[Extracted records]

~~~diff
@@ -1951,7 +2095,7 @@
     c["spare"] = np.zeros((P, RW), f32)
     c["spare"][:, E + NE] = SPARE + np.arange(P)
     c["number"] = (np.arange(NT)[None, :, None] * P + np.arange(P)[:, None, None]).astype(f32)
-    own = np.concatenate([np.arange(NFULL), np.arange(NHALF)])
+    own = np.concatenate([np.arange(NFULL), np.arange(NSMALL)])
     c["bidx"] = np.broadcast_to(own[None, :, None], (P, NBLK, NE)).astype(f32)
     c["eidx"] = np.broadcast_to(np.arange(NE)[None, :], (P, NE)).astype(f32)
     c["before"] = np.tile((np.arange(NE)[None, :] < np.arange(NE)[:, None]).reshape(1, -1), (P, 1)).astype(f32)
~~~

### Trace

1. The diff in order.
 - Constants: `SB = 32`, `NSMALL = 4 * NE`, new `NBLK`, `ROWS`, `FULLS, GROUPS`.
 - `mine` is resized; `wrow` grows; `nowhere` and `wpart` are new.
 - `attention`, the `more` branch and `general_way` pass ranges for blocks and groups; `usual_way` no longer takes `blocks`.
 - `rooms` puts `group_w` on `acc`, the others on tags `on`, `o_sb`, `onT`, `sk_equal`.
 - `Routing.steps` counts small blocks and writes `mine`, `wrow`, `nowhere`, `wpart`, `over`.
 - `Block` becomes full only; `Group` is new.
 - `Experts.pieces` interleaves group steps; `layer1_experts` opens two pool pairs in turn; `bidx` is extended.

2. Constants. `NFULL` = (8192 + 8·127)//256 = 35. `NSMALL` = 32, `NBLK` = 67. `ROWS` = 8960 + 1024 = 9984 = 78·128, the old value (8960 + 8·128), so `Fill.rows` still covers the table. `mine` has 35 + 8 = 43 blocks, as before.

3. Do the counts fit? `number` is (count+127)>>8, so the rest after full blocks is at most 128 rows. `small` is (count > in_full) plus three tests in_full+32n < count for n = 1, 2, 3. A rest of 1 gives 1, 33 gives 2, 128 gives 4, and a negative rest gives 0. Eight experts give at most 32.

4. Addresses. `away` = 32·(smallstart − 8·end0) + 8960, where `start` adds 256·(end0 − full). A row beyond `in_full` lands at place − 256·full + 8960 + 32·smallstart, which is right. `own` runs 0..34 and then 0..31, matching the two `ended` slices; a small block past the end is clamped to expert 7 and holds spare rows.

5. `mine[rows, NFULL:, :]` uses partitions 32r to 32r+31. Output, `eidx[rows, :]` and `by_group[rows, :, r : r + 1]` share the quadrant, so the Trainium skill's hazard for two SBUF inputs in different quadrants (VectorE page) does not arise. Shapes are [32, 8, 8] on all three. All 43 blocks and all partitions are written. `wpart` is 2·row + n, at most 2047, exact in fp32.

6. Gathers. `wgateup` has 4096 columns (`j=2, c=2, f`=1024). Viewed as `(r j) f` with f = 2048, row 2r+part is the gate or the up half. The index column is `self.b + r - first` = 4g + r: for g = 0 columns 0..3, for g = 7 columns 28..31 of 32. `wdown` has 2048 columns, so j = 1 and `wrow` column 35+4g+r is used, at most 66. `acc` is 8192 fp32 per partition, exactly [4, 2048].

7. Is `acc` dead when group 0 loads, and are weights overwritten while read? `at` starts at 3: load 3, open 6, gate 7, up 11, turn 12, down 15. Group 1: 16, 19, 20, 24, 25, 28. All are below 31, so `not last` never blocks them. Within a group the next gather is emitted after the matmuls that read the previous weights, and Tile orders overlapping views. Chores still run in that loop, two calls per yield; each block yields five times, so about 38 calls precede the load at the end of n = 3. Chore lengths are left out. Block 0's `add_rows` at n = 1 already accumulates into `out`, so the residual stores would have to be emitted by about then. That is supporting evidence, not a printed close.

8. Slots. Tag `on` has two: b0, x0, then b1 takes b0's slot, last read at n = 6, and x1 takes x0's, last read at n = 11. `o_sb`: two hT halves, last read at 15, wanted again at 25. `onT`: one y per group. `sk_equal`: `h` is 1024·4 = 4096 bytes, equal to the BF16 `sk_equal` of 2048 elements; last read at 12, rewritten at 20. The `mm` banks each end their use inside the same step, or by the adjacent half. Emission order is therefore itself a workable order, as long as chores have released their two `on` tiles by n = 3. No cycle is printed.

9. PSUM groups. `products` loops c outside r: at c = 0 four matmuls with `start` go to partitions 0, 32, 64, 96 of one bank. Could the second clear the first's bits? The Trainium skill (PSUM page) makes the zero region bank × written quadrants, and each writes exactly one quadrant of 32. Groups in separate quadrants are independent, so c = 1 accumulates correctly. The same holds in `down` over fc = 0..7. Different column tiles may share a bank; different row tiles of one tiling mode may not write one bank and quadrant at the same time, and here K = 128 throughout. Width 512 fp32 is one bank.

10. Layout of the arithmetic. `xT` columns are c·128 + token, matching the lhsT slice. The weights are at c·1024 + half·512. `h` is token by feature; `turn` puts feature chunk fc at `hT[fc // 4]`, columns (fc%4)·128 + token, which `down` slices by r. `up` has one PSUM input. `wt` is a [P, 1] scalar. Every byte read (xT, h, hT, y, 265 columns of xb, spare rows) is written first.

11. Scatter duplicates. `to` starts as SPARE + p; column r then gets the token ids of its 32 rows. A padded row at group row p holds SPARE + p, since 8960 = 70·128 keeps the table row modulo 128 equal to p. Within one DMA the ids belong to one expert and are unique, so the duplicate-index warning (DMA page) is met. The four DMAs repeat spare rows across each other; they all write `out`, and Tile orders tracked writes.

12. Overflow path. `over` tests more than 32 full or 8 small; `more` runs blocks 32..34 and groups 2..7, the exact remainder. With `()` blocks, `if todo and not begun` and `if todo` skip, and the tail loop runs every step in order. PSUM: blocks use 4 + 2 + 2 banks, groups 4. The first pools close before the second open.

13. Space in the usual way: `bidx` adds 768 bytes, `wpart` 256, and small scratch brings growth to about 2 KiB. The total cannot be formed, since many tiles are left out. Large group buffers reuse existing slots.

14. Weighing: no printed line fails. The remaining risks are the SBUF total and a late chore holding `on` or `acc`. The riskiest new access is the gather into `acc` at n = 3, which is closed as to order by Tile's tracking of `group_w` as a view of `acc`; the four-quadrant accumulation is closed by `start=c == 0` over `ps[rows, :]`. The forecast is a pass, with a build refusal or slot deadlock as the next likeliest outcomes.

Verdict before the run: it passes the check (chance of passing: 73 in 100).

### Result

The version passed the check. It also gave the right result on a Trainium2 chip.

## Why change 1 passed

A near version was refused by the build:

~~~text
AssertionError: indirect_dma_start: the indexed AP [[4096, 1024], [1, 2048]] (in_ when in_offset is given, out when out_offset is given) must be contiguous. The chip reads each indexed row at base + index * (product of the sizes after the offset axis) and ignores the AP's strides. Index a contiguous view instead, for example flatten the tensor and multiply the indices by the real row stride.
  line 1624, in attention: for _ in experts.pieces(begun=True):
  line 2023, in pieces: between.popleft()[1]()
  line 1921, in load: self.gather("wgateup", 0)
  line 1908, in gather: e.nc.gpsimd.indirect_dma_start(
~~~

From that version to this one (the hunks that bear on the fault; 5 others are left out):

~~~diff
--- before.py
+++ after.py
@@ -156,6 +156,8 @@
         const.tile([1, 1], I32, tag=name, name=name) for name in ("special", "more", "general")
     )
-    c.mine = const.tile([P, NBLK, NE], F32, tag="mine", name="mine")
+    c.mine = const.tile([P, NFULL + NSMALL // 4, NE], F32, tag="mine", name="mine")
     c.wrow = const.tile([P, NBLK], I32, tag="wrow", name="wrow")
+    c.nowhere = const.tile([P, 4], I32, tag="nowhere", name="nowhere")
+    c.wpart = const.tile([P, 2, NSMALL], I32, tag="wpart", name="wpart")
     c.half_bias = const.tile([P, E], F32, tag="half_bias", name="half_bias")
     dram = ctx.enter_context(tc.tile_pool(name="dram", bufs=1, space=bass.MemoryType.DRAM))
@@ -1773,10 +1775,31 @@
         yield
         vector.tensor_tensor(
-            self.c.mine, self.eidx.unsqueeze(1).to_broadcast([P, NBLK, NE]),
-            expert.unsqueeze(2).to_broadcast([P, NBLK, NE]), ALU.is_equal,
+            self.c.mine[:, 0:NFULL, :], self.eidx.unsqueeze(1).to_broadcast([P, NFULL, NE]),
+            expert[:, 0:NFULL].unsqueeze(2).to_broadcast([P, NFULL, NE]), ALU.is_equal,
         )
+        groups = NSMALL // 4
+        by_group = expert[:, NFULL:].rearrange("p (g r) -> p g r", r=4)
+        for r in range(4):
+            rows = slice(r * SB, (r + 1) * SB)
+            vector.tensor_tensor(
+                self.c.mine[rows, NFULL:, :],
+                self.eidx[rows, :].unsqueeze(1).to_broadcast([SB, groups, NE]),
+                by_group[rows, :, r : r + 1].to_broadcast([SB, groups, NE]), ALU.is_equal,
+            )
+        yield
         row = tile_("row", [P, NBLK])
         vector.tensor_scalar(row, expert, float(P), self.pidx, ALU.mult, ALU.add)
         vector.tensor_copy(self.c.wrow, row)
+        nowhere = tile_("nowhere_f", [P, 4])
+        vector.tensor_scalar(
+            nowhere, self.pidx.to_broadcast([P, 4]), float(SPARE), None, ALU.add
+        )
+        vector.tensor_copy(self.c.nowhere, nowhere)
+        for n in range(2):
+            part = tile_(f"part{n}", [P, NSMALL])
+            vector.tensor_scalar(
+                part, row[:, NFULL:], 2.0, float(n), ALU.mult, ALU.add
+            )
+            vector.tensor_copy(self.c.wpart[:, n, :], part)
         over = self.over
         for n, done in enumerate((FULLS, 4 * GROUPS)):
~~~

(The task): The entries above hold the needed span. Transcribe exactly the lines from the one with "3. Do the counts" to the one with "holds spare rows.", both included.

(Expected answer):
3. Do the counts fit? `number` is (count+127)>>8, so the rest after full blocks is at most 128 rows. `small` is (count > in_full) plus three tests in_full+32n < count for n = 1, 2, 3. A rest of 1 gives 1, 33 gives 2, 128 gives 4, and a negative rest gives 0. Eight experts give at most 32.

4. Addresses. `away` = 32·(smallstart − 8·end0) + 8960, where `start` adds 256·(end0 − full). A row beyond `in_full` lands at place − 256·full + 8960 + 32·smallstart, which is right. `own` runs 0..34 and then 0..31, matching the two `ended` slices; a small block past the end is clamped to expert 7 and holds spare rows.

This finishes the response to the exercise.